Cyber Incident Victim: Walgreens
Date:
May 2023
Location:
United States of America
Summary
A Rite Aid vendor partner experienced a software vulnerability that was exploited by an unknown third party, leading to unauthorized access to certain company files. The compromised information included a limited amount of protected health information such as patient names, dates of birth, addresses, prescription details, and some insurance information. No Social Security numbers or financial data were involved in this incident.

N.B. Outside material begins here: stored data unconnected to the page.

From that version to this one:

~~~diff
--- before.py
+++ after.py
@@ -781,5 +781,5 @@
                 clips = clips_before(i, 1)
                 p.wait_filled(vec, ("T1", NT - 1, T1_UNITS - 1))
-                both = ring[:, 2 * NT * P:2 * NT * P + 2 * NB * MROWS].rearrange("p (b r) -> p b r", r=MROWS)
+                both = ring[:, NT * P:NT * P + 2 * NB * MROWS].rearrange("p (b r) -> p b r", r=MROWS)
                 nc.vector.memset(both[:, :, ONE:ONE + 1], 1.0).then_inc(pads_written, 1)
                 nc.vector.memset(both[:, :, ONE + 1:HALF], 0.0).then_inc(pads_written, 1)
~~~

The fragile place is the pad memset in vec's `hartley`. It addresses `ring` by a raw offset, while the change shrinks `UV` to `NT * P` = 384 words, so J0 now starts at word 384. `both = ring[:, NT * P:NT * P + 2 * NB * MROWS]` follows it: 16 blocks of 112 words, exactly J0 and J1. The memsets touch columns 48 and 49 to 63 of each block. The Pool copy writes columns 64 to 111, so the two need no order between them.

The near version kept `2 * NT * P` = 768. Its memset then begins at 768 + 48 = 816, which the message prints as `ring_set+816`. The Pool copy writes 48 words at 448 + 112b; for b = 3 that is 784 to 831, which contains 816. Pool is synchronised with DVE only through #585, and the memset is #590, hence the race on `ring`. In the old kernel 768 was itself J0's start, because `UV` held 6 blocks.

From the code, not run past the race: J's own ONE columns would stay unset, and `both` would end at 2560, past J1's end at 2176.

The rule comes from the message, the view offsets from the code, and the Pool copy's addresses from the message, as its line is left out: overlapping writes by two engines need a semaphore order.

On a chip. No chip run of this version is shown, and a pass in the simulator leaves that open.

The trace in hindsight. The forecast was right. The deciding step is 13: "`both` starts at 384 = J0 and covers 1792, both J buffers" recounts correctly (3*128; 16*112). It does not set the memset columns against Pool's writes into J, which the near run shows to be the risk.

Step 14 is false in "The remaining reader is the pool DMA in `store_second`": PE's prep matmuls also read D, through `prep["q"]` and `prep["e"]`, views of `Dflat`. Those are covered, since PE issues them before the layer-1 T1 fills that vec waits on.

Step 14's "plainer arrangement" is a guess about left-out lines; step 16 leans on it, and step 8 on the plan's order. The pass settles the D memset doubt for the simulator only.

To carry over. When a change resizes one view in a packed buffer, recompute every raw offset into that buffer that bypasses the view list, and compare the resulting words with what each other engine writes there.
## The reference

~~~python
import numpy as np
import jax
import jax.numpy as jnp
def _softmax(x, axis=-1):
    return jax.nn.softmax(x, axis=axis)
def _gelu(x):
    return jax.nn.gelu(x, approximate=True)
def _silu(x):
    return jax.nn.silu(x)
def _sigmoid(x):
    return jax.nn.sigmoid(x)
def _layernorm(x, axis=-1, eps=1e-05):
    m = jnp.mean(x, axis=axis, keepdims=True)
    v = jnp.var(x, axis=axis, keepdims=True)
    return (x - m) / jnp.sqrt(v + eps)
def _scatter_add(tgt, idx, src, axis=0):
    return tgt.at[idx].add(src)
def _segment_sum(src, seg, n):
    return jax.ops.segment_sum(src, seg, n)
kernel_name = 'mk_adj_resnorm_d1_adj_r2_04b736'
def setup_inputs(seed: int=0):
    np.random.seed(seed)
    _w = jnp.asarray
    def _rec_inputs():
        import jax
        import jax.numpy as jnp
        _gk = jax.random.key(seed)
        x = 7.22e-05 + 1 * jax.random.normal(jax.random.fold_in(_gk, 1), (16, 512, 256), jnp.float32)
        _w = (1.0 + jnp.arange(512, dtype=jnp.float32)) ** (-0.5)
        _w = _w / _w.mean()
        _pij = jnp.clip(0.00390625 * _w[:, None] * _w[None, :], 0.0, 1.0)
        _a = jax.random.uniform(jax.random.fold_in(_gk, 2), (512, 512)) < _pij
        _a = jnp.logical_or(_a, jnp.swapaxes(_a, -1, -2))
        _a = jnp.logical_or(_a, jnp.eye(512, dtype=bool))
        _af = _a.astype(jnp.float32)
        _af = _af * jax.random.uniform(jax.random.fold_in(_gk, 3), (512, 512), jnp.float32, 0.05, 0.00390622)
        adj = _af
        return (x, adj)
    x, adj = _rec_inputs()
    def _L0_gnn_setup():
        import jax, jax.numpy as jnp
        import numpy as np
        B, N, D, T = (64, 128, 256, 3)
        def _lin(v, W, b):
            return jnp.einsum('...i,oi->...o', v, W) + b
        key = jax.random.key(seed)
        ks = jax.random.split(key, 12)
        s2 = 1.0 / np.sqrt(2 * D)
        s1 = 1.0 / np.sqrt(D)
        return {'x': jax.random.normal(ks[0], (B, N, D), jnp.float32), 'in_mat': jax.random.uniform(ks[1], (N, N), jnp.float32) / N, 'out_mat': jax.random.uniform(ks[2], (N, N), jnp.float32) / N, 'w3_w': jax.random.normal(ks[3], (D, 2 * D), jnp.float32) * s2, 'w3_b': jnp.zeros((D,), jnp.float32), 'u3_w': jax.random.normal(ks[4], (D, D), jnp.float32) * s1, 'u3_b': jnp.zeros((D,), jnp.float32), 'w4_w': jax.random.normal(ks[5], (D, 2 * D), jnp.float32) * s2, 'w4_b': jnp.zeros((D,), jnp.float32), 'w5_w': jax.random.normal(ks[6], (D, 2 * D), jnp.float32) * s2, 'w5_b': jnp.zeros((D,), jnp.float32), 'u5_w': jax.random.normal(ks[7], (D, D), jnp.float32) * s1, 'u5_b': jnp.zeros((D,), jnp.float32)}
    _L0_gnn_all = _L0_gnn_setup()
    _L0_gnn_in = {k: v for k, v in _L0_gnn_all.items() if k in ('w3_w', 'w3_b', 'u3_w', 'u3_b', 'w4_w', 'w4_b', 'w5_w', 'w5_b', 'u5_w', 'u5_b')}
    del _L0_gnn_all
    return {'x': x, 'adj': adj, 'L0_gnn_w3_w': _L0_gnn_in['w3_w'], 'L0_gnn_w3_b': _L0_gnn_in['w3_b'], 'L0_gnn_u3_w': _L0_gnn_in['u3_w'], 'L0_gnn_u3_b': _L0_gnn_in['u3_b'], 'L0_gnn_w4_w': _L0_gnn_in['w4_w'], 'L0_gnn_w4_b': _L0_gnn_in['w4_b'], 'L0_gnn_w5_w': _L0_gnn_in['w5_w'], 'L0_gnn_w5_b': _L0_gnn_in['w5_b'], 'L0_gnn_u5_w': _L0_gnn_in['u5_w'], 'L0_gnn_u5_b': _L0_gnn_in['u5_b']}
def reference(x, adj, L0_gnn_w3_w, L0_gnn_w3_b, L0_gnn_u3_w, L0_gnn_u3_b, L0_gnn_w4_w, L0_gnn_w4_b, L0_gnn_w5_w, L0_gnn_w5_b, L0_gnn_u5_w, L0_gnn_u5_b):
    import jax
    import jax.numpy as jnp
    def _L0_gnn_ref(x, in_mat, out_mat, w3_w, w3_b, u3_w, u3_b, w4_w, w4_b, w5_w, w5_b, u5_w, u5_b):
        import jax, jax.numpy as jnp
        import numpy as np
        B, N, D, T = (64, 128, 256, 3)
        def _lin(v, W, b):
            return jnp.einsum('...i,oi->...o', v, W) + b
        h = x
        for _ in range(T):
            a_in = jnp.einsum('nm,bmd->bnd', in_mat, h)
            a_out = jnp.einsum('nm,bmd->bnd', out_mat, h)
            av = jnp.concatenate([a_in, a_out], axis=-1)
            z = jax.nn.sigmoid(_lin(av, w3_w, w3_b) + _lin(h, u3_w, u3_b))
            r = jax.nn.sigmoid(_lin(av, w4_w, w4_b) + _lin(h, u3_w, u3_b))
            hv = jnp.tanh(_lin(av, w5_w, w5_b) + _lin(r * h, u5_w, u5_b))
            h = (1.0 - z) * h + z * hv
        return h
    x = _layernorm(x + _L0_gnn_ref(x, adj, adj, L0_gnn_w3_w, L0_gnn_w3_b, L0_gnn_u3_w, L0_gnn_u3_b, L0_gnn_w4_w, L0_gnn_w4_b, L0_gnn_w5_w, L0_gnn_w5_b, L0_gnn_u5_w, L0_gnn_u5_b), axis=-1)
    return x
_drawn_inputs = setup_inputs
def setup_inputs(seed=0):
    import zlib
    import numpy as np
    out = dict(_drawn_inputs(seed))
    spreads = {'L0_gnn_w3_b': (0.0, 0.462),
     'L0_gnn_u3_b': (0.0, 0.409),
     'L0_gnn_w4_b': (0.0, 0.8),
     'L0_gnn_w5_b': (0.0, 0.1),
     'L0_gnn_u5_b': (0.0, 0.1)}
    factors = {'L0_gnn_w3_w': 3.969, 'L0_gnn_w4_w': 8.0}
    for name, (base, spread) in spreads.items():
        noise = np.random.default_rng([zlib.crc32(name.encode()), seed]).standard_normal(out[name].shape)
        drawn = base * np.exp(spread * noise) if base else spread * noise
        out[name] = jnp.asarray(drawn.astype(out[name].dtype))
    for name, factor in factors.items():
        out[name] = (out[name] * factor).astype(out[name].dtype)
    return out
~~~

| CIA Posture | Motives | Tactics, Techniques & Procedures |
|---|---|---|
| Available to members | 1 motive | 2 techniques |
| Threat Actors | Type | Location |
|---|---|---|
| 0 actors | Available to members | Available to members |
Description
On May 31, 2023, Rite Aid was informed by a vendor partner of a vulnerability within the vendor's software that had been exploited by an unknown third party. The vendor provided a software update to address the defect, which Rite Aid immediately installed. Following the installation of the update, Rite Aid conducted a thorough review of its own systems and the provider’s software. This investigation revealed that on May 27, 2023, an unknown party had accessed certain company files. The discovery of the access was a direct result of the post-patch review initiated after the vendor's notification. The incident did not involve a direct breach of Rite Aid's internal systems but was a consequence of a security weakness in a third-party vendor's software that was exploited externally.
The information involved in the incident was contained within the accessed files and included a limited amount of protected health information. This comprised patient first and last names, dates of birth, and addresses. The compromised data also included prescription information, specifically medication names and the dates those prescriptions were filled. Prescriber information was involved, and in some instances, limited insurance information such as plan names and cardholder identification numbers were exposed. The company explicitly stated that no Social Security numbers or financial information, including credit card numbers, were involved in this incident. The scope of the impact was limited to the data contained within the specific files accessed via the vendor's exploited software vulnerability.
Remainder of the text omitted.